Abstract: A random access memory, a method of manufacturing a random access memory, and a method of testing a random access memory in which separate operating voltage terminal pads are provided for the memory cell arrays and peripheral circuits of the memory. By providing separate operating voltage terminal pads, different operating voltages can be applied to the array of cells and the peripheral circuits during a burn-in procedure. In this manner, the burn-in procedure is greatly accelerated without danger of damage to the peripheral circuits due to exceeding the sustaining voltages of the transistor devices of the peripheral circuits during burn-in.

FIFO Memory device

Abstract: A first-in-first-out memory device which is operable at a high-speed is disclosed. The memory device comprises a plural stages of memory units and a plural stages of control unit, each of the control units including a circuit for indicating whether its stage holds effective data or not, a circuit for receiving a signal of the indicating means of the previous stage, and a circuit generating a write signal when the memory cell holds no effective data and the previous stage hold effective data, in which the write signal is used to remove data stored in the previous memory cell to the corresponding stage memory cell.

Method and system to recognize change in the storage characteristics of a programmable memory

Abstract: To recognize change in the storage characteristics of programmable memory elements, particularly EPROMs, the memory content of an addressed memory element or cell is read out, the first time, at normal design voltage level; the data so read are then again read out at a changed voltage level, for example at a higher or lower read-out voltage, or higher or lower operating voltage of the EPROM, and compared. If the data do not match, the particular memory cell will have the tendency to become defective due to loss or accumulation of charge carriers in due course although, for some time yet, the specific memory cell will function satisfactorily. Detection of errors upon operation under changed voltage conditions provides early warning of failure of a cell.

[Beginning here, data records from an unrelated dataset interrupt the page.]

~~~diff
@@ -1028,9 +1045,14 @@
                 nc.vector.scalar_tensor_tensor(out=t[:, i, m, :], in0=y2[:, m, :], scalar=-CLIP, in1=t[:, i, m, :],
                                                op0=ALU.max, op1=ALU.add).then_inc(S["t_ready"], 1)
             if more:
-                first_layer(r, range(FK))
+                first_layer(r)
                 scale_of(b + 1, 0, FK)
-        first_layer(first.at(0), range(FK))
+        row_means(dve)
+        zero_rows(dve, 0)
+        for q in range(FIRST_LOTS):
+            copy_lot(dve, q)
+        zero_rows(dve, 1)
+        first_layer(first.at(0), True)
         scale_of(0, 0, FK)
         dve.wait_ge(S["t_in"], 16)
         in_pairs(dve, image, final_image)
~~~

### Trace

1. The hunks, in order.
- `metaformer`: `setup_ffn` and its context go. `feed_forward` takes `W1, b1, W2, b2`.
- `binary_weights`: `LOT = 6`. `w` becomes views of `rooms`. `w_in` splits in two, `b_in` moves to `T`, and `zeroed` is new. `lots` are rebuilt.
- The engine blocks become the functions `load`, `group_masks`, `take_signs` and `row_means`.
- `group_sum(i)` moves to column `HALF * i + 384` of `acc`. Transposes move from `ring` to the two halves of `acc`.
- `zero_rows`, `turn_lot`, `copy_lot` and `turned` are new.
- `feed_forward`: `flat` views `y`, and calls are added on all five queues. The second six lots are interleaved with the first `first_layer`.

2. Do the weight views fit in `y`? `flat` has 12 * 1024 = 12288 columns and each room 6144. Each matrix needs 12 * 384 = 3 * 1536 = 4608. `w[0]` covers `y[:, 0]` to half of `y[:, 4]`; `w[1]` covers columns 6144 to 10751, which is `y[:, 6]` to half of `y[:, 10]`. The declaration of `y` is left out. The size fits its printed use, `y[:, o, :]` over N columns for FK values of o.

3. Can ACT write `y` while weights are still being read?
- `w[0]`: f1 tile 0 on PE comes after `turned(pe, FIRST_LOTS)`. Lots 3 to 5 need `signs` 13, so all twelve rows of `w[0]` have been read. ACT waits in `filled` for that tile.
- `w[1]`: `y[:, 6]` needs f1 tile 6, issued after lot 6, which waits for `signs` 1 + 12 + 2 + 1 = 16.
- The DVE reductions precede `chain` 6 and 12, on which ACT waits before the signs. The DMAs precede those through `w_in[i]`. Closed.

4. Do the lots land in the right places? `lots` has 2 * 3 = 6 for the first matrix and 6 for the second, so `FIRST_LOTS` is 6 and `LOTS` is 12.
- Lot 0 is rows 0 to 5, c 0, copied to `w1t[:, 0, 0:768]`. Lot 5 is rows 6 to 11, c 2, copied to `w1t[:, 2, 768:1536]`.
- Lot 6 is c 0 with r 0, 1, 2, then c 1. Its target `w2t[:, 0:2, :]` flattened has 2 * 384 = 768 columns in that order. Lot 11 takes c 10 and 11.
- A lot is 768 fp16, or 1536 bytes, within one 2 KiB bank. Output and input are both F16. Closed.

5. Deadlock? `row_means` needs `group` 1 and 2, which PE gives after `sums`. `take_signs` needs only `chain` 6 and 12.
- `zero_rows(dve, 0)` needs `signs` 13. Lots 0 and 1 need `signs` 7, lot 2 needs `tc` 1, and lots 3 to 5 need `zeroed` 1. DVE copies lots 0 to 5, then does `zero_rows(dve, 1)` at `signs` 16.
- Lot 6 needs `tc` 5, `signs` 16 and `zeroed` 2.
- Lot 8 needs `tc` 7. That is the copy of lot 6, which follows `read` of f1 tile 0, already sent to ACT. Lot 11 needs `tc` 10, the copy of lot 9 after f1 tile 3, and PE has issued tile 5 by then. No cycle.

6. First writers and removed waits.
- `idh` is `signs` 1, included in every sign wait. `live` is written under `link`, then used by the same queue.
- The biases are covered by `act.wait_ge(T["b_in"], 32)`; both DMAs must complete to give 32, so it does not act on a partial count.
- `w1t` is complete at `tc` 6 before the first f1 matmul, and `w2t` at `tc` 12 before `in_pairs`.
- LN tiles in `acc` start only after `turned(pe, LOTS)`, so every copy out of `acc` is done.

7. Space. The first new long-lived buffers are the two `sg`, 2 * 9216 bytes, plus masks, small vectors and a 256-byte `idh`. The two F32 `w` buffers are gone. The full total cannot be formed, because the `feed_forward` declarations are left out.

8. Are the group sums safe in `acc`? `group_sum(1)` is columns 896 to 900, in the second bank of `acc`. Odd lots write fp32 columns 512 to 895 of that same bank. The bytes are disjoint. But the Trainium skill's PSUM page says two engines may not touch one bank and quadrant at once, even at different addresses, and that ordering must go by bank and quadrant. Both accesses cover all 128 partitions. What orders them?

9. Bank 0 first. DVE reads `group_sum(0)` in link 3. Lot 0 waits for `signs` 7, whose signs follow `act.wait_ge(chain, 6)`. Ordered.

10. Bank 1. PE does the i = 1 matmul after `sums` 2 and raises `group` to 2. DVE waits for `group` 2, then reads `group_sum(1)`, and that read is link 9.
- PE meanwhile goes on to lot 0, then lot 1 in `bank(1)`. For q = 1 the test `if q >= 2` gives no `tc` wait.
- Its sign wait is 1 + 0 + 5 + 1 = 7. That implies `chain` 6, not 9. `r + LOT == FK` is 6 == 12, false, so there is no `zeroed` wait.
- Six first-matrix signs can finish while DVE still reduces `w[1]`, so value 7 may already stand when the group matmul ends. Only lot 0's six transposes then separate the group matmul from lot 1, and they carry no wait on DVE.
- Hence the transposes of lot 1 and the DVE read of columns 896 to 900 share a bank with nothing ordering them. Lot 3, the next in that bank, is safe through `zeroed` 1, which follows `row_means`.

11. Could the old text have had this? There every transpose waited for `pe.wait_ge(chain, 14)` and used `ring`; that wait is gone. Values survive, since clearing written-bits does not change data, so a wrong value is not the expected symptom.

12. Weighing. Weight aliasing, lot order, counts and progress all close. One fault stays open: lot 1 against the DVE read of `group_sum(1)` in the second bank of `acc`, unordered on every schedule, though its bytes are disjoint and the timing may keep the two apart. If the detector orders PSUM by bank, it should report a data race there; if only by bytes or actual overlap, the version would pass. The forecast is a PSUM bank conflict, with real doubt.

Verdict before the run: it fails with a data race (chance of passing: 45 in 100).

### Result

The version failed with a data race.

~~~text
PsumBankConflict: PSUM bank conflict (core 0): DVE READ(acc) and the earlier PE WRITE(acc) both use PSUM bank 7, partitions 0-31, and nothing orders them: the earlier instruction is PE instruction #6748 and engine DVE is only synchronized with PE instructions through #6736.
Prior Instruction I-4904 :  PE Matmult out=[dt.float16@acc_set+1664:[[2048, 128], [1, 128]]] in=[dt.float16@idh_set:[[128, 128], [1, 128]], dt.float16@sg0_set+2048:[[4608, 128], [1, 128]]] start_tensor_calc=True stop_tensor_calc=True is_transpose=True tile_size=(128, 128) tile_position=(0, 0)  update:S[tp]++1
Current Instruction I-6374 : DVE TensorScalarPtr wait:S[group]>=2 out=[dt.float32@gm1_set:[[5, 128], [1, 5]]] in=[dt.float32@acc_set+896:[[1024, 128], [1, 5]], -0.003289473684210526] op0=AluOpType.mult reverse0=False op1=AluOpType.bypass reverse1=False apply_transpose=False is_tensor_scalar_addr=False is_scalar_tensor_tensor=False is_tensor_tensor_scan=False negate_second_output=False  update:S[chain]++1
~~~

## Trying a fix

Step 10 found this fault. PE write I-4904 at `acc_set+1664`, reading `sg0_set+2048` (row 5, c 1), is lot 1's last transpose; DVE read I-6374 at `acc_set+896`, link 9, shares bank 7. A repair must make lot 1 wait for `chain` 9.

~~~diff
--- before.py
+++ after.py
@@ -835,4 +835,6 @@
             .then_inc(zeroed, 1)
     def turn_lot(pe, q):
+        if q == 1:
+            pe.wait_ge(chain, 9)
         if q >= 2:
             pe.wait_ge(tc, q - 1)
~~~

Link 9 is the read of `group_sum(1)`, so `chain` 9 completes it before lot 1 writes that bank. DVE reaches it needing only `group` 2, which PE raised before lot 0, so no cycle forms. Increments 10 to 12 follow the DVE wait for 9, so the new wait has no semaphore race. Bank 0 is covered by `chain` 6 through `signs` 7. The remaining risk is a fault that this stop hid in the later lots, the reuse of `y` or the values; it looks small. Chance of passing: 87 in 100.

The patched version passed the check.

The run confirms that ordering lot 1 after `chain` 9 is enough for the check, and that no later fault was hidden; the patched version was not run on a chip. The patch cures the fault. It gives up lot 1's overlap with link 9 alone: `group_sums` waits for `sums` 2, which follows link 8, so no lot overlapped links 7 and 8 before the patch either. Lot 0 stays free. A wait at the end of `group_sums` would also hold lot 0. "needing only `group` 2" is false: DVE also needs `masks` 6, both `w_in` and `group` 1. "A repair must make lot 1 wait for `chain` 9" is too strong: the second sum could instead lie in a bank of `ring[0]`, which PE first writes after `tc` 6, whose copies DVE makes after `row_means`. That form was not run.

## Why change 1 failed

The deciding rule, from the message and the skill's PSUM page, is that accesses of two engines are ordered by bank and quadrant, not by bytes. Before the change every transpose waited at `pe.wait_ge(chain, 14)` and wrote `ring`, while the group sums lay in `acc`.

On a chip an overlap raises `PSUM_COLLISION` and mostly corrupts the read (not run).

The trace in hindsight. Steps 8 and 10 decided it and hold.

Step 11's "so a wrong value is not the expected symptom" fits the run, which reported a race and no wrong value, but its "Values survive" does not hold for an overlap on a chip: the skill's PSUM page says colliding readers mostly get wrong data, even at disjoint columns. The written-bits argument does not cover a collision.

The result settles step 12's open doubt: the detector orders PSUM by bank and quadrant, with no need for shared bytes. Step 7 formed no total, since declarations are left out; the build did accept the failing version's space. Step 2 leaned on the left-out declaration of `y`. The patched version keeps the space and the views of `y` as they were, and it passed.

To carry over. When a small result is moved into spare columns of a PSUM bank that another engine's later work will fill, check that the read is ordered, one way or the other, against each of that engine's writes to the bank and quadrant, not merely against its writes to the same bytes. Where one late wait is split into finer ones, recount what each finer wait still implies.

Circuit for allocating memory cycles to two processors that share memory

Abstract: A circuit for allocating main memory cycles between two data processors has means for making the allocation by either of two procedures. In one procedure, control of memory is transferred only after a request for memory access has been made. In a second procedure, transfer of memory control to a requesting processor is automatically accompanied by a request to return control. The control memory of a processor selects the process by two bits called Code Idle and Code Release. Code Idle accompanies instructions that usually mean that the releasing processor will not need memory for several memory cycle times, and an explicit request for transfer is made when memory is actually needed. Code Release accompanies instructions that do not require memory access at the time but are typically followed by a memory request within a processor cycle time or a few processor cycle times. Memory control is returned without the delay that is associated with an explicit request.